Cependant, il reste encore, au nom du droit de tout individu à disposer de son corps et à considérer que la vie symbolique est différente de la vie biologique et que la mort commence quand la vie symbolique s'arrête, au nom du respect de la liberté de conscience et du libre arbitre de tout être humain, à permettre à chaque patient d'être maître de son destin jusqu'au bout sans qu'aucune considération philosophique, religieuse ni médicale ne puisse s'opposer à cette liberté fondamentale.
Il reste encore à apporter un droit nouveau en réponse à la demande de la société française d'une aide active à la fin de vie.
Une nouvelle étape législative doit par conséquent être franchie.
Or, force est de constater que la proposition de loi visant à renforcer les droits des patients en fin de vie, que nous examinons aujourd'hui, ne répond malheureusement pas à cette attente.
En effet, la sédation terminale, proposée par le Conseil national de l'Ordre des médecins dans sa communication du 14 février 2013, qui figure dans l'article 1er de cette proposition de loi, ne vise de fait qu'à détourner l'attention de la représentation nationale du sujet qu'elle doit traiter.
Parce qu'il dispose que des directives anticipées peuvent être validées par le patient et par le médecin sans prévoir que celles-ci soient contraignantes à l'égard du médecin en cas d'urgence vitale immédiate, l'article 2 marque un recul évident de la liberté du patient.
Cette proposition de loi ne peut donc qu'être renvoyée à un nouvel examen plus abouti et dont l'esprit serait conforme à l'engagement n° 21 pris par le Président de la République au printemps 2012 : « Je proposerai que toute personne majeure en phase avancée ou terminale d'une maladie incurable, provoquant une souffrance physique ou psychique insupportable, et qui ne peut être apaisée, puisse demander, dans des conditions précises et strictes, à bénéficier d'une assistance médicalisée pour terminer sa vie dans la dignité. »
Le Gouvernement a d'ores et déjà saisi en ce sens le Comité consultatif national d'éthique des orientations qu'il souhaite inscrire dans son futur projet de loi sur ces questions.
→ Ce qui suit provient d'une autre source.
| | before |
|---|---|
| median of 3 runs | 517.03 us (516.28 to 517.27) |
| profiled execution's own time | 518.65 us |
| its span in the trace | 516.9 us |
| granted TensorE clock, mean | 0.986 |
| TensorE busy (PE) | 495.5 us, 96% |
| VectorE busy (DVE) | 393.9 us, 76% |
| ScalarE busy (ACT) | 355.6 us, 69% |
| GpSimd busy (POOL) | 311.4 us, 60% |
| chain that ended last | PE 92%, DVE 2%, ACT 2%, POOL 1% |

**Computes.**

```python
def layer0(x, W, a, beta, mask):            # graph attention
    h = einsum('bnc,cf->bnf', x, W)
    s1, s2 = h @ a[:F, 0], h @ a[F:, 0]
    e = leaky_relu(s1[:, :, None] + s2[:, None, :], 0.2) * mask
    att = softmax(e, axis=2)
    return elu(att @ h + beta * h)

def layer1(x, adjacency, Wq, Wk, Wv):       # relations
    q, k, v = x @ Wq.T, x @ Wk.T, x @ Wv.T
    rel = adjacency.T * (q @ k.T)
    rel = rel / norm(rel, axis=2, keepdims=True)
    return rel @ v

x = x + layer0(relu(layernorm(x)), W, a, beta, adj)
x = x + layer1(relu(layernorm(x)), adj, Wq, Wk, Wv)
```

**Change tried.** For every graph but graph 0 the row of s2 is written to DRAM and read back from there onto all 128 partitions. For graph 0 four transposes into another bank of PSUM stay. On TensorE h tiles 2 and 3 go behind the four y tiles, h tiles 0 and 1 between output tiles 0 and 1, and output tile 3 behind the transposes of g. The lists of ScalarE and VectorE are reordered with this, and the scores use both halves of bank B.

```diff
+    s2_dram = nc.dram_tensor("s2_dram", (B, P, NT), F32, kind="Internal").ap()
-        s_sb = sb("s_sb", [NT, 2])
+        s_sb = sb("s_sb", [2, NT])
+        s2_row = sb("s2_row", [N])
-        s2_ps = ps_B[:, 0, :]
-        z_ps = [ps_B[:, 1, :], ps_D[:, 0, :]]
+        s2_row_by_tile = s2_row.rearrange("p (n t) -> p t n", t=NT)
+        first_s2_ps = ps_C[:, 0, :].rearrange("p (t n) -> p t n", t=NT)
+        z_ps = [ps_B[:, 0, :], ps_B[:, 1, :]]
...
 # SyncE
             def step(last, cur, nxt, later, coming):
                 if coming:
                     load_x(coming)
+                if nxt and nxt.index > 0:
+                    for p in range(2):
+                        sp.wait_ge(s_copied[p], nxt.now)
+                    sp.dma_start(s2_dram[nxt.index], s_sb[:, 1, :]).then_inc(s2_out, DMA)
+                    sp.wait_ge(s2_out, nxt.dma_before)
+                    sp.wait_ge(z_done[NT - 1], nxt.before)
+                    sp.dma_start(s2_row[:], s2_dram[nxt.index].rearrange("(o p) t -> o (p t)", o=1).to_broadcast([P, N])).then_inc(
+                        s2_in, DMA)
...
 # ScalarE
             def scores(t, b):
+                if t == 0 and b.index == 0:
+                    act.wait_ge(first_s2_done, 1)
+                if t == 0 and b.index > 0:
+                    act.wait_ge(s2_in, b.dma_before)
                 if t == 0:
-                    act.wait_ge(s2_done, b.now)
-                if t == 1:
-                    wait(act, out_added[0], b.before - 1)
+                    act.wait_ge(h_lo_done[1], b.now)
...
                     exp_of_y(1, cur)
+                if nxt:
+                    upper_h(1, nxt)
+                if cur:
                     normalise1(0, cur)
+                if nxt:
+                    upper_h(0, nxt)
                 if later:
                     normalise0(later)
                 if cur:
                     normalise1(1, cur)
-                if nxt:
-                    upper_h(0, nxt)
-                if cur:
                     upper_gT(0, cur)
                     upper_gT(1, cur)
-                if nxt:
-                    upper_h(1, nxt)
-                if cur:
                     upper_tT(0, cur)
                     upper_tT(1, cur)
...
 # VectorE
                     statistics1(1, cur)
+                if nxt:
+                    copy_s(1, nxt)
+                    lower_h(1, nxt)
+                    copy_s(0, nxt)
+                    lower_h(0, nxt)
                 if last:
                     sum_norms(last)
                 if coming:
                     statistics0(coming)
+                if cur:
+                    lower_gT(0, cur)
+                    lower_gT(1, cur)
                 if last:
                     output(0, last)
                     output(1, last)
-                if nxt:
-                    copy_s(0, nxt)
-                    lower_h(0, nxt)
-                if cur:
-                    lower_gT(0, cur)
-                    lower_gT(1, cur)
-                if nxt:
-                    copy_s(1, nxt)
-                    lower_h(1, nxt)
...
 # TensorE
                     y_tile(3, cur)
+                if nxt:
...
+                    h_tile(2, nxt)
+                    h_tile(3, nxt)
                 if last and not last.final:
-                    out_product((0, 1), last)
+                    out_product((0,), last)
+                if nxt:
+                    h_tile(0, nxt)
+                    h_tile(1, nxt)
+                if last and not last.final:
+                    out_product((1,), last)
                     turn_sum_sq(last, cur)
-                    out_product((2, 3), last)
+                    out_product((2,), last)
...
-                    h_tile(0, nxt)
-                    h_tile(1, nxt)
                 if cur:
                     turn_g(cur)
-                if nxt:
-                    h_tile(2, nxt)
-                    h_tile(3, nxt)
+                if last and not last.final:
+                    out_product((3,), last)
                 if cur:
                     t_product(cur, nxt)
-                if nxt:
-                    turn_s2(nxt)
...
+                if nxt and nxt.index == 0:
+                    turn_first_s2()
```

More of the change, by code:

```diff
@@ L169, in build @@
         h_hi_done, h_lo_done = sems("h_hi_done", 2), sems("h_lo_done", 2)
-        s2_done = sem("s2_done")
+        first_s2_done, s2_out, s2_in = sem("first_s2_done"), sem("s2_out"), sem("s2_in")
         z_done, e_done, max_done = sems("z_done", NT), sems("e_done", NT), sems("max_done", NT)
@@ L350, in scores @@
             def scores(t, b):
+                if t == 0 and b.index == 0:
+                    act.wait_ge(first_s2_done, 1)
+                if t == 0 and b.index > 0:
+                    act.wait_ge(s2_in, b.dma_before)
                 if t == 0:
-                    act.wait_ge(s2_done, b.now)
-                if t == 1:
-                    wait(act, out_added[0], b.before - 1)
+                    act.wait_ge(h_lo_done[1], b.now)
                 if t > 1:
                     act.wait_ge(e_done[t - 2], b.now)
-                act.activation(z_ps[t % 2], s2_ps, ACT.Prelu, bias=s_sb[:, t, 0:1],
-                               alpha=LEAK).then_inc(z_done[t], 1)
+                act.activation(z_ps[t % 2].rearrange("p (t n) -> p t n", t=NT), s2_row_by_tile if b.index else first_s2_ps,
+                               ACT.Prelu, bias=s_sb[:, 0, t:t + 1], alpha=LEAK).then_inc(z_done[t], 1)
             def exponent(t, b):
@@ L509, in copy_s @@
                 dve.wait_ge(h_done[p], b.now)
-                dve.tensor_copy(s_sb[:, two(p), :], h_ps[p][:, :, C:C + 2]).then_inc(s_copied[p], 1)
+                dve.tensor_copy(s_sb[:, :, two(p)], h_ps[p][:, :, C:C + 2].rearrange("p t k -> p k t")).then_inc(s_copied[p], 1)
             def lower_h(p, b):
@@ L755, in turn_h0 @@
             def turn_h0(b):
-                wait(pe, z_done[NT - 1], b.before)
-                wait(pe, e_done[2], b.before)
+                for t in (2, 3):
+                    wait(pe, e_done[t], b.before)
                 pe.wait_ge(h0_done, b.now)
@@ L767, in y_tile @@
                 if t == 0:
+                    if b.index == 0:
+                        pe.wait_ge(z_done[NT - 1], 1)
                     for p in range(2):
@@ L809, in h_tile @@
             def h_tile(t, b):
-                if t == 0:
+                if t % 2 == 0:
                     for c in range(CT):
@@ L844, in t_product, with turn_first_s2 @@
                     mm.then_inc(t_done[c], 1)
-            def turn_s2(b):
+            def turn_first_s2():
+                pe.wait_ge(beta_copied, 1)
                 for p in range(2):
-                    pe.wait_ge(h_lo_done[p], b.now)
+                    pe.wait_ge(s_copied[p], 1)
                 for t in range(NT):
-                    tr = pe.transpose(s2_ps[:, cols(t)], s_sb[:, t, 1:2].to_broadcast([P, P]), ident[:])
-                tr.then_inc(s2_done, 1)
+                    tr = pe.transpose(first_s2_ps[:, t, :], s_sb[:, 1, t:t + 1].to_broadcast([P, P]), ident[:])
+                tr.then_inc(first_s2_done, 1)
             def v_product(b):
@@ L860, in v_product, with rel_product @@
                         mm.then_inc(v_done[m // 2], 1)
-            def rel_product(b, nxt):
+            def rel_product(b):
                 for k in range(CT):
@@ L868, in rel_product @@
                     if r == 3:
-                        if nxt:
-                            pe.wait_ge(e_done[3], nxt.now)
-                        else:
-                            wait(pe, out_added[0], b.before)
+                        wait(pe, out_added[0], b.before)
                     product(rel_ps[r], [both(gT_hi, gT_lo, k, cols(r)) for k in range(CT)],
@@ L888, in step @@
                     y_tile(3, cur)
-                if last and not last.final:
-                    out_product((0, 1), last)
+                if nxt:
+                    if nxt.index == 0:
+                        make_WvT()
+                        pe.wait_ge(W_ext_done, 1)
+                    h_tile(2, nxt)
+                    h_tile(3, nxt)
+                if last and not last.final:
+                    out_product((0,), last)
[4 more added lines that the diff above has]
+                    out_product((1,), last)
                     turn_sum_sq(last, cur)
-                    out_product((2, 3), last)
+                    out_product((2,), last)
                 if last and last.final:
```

À ce stade du processus de réflexion, je considère comme impératif le respect des directives anticipées émises par le patient et formulées au terme d'un cheminement personnel éclairé et juridiquement encadré. En d'autres termes, il me paraît absolument nécessaire de permettre au patient qui en fait le choix en conscience d'accéder à une interruption volontaire de vie.
Formulée préalablement de manière lucide, éclairée et réitérée, l'interruption volontaire de vie sera pour chaque patient le droit à un dernier acte de vie avant la mort, l'ultime respect de son humanité.
Je conclurai mon propos par ces mots : on n'a qu'une vie pour être un homme, mais il faut toute une vie pour être un homme. (Applaudissements sur les bancs du groupe SRC, écologiste et RRDP.)